Extracted data entries
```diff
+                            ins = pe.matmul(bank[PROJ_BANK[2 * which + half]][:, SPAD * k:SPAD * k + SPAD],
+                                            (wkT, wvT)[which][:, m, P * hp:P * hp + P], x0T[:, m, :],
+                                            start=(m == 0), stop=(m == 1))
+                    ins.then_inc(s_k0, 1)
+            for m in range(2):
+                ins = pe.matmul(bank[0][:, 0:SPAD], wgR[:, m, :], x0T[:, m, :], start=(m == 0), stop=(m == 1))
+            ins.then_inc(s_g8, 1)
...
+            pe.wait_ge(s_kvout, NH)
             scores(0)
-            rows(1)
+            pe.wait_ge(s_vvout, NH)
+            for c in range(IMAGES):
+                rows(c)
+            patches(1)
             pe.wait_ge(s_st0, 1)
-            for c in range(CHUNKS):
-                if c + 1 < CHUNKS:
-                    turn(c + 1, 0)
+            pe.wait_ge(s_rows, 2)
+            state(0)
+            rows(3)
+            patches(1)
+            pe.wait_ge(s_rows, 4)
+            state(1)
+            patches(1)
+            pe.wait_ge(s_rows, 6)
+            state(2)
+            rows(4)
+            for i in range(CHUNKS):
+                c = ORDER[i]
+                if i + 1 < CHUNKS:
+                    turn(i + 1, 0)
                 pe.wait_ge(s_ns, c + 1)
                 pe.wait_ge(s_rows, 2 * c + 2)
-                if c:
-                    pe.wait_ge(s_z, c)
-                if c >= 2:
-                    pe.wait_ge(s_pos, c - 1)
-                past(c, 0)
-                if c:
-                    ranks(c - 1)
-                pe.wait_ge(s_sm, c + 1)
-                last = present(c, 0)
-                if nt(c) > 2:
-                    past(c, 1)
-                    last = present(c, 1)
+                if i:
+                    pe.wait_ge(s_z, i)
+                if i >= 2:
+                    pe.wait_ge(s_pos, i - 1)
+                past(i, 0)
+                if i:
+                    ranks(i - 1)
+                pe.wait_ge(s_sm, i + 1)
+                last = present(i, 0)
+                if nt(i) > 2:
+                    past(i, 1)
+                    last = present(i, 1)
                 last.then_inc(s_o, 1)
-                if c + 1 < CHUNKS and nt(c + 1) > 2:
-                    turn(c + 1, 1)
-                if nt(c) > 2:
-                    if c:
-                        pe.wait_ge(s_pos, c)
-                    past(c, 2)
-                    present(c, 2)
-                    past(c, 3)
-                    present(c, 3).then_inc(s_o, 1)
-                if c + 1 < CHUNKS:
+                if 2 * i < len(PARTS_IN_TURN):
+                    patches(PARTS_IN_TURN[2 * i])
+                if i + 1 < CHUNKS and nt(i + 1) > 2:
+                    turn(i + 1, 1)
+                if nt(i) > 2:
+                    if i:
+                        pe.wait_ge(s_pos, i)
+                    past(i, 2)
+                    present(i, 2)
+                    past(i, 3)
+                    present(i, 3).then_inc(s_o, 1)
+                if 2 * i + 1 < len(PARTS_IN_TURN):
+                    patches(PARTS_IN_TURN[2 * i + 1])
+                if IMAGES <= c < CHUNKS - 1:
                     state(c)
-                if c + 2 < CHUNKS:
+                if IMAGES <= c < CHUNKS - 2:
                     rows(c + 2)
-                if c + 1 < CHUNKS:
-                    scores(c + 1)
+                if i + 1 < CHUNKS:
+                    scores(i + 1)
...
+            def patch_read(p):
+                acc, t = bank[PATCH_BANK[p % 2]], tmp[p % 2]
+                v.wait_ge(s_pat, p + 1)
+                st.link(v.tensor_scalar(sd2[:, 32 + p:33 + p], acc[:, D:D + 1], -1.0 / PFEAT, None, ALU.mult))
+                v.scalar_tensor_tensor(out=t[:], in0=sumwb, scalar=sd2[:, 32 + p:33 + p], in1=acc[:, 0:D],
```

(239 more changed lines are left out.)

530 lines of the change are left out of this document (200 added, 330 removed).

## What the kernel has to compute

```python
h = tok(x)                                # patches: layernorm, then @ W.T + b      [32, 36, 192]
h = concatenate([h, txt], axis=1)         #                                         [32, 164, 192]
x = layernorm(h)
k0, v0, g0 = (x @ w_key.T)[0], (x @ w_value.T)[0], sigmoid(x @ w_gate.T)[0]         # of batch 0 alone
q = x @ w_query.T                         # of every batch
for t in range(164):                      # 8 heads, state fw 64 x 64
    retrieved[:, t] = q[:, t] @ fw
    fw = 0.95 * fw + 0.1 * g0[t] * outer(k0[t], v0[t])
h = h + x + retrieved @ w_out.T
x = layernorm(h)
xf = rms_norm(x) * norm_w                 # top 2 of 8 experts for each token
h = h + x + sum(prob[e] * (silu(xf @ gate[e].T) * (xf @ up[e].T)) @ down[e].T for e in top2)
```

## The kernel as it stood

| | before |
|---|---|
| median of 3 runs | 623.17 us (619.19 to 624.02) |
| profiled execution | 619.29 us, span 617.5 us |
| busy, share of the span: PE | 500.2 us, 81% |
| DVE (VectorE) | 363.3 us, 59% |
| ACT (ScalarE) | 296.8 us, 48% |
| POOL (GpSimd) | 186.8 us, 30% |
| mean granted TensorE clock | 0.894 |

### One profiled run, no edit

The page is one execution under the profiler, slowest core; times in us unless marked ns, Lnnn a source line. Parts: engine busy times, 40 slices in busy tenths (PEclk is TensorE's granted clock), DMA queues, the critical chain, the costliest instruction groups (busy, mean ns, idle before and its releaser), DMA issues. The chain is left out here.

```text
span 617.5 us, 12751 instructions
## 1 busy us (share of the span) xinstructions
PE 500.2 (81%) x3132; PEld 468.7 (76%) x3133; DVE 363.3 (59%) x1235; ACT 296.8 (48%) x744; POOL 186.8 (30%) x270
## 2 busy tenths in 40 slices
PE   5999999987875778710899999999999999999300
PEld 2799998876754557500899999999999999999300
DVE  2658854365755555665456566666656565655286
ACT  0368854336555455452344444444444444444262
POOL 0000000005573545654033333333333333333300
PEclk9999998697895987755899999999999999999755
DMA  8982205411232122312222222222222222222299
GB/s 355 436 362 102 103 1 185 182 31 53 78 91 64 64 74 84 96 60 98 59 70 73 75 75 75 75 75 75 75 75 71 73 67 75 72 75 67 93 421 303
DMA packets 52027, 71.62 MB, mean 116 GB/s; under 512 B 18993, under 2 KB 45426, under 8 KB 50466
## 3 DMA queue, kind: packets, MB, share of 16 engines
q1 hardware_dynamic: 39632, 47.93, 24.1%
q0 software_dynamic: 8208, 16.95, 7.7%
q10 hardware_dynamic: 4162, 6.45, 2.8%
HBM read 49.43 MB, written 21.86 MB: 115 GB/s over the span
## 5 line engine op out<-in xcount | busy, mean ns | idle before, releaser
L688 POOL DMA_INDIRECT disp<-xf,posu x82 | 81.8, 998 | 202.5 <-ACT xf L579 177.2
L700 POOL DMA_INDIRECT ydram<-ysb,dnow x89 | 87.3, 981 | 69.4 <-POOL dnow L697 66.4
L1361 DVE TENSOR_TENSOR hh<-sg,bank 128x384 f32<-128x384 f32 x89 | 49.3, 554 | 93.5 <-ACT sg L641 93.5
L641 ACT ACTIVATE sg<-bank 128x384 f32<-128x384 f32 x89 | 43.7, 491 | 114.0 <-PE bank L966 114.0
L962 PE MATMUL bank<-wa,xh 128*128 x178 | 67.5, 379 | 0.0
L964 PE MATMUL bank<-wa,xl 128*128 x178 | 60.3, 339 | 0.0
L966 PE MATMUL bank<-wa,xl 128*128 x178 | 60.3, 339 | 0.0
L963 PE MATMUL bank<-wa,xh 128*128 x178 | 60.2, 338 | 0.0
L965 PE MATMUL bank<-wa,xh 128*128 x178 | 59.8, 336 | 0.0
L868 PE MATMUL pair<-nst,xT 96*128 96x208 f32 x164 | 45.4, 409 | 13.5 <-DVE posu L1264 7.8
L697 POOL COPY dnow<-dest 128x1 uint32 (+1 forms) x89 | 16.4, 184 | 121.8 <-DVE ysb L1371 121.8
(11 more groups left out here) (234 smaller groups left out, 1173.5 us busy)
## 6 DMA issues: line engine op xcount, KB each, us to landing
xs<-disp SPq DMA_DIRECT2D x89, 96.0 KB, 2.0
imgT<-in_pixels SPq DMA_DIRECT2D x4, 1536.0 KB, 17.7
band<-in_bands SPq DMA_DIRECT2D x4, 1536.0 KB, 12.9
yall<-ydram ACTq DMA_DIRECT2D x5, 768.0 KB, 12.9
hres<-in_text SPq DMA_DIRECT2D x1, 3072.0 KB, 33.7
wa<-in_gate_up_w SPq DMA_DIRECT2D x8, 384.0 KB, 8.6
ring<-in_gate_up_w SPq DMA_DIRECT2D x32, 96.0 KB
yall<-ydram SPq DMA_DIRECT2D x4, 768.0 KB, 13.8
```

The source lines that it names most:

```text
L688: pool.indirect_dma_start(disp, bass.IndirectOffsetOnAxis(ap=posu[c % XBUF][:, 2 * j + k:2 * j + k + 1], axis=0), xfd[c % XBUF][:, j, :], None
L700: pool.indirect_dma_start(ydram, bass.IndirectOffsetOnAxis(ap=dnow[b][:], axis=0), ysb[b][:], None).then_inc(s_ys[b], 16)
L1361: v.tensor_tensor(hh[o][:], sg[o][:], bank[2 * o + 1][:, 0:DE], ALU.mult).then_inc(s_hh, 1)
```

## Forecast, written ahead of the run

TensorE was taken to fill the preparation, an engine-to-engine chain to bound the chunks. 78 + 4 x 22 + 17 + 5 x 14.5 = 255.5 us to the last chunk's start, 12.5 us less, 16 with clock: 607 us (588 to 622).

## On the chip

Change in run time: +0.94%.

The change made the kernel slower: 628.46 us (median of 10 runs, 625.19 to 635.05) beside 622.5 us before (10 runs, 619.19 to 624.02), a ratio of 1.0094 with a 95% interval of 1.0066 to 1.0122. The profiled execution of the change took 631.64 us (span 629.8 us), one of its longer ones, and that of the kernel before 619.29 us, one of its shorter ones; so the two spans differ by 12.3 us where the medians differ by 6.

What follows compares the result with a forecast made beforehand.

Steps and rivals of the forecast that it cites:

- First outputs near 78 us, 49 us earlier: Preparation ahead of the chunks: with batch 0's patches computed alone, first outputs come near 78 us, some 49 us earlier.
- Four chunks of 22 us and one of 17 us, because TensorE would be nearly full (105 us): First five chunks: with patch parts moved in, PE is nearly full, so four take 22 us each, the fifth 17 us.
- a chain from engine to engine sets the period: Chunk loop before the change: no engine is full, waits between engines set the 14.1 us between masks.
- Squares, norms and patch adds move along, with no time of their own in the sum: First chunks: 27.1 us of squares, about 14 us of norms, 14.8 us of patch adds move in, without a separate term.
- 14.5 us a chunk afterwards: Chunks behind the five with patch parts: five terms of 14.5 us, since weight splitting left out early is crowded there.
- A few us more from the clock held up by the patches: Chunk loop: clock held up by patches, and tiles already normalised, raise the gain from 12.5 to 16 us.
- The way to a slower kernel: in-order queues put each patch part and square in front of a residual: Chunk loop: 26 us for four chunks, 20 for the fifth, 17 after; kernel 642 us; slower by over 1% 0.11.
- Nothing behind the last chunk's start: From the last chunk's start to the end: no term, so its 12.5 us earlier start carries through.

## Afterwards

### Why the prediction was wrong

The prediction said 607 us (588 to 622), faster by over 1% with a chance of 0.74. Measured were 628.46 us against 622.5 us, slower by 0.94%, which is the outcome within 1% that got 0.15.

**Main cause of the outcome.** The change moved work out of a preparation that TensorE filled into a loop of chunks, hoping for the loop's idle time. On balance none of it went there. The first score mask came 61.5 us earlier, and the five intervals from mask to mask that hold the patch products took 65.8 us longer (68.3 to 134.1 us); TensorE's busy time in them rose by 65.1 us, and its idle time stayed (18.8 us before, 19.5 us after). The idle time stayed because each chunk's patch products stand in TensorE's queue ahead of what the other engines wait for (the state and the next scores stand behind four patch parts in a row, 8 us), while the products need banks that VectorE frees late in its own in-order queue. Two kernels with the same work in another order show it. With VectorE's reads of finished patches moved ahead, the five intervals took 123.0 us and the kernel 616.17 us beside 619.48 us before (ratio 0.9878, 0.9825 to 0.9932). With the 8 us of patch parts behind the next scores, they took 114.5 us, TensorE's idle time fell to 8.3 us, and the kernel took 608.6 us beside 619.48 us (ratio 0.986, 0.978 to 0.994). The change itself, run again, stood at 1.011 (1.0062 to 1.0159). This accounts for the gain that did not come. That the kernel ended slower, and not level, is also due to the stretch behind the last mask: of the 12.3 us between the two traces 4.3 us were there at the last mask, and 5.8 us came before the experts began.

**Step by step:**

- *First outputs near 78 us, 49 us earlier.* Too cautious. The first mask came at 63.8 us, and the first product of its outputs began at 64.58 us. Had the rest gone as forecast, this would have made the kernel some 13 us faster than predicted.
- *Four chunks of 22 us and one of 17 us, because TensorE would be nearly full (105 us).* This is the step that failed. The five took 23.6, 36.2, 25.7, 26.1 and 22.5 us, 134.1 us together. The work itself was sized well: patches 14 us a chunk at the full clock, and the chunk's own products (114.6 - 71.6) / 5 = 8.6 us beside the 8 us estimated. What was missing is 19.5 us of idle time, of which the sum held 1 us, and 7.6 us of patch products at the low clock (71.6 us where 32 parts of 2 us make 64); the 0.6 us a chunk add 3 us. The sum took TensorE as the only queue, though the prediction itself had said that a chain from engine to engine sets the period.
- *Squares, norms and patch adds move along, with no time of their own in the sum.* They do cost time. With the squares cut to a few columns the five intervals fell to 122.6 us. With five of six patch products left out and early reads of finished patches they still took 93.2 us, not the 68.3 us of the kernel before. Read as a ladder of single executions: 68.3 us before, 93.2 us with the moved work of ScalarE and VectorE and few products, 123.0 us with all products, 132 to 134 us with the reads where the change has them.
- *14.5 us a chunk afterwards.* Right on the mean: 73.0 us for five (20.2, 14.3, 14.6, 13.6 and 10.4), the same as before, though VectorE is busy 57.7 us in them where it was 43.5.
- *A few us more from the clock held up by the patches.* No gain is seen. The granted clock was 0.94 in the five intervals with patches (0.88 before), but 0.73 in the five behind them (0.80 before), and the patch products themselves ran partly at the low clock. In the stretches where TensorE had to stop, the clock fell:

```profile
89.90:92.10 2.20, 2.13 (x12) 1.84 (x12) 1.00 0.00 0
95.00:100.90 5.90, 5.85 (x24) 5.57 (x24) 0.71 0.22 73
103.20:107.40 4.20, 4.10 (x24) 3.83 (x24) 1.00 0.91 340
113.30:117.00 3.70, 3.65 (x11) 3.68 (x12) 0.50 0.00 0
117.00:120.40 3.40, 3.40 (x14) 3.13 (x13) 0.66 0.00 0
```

WHAT IS REQUIRED - Would you copy each line of the records that contains "retrieved"?

TASK OUTPUT -
    retrieved[:, t] = q[:, t] @ fw
h = h + x + retrieved @ w_out.T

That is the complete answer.